* [Records for the task]:

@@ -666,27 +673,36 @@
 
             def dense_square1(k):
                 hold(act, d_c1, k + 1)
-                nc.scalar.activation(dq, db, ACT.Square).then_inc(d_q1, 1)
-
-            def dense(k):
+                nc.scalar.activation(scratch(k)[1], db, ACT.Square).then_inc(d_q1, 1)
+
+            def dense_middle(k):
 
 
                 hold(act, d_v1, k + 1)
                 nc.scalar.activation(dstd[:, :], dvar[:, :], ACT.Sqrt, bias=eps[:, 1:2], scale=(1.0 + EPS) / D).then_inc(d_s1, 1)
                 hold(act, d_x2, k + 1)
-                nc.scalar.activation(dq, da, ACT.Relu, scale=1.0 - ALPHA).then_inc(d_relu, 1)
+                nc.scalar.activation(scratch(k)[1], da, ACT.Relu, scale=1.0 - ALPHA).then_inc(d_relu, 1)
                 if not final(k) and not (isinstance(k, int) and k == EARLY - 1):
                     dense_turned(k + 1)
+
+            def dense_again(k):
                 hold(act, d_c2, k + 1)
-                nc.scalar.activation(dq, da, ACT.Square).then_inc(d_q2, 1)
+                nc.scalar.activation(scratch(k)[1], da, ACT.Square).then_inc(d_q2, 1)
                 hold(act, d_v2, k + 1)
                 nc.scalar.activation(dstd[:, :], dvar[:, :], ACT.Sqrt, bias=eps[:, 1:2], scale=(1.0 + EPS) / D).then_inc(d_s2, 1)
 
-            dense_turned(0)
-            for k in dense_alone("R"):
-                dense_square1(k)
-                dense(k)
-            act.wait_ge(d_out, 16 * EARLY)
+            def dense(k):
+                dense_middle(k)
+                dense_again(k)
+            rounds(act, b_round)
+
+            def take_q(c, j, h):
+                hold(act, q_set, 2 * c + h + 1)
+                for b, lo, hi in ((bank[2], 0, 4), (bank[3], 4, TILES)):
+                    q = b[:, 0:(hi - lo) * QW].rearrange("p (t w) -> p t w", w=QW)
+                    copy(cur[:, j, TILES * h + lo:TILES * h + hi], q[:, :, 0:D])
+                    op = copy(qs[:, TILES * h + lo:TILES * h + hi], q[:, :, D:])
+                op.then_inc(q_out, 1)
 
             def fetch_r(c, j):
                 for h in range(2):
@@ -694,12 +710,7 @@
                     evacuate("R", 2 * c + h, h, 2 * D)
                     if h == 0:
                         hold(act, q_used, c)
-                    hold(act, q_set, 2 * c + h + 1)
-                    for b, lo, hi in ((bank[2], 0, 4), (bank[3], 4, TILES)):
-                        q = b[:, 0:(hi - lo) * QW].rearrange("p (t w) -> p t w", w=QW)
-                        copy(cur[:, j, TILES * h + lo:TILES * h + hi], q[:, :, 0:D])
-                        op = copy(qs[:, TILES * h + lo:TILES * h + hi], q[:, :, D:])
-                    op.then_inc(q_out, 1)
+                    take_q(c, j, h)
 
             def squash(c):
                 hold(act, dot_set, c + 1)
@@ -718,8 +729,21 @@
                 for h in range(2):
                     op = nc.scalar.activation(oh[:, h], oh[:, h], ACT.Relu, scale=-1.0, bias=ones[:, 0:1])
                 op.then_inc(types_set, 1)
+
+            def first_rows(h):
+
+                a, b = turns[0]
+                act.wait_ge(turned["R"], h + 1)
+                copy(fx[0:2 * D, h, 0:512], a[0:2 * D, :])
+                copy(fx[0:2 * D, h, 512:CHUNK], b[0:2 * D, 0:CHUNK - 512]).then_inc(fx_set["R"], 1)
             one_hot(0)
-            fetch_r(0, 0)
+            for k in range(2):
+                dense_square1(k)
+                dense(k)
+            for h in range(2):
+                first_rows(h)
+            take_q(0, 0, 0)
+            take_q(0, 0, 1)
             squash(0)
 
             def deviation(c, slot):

* [Problem]: Search the data for the word "rearrange" and copy each line where it appears.

* [Solution to this problem]:
+                    q = b[:, 0:(hi - lo) * QW].rearrange("p (t w) -> p t w", w=QW)
-                        q = b[:, 0:(hi - lo) * QW].rearrange("p (t w) -> p t w", w=QW)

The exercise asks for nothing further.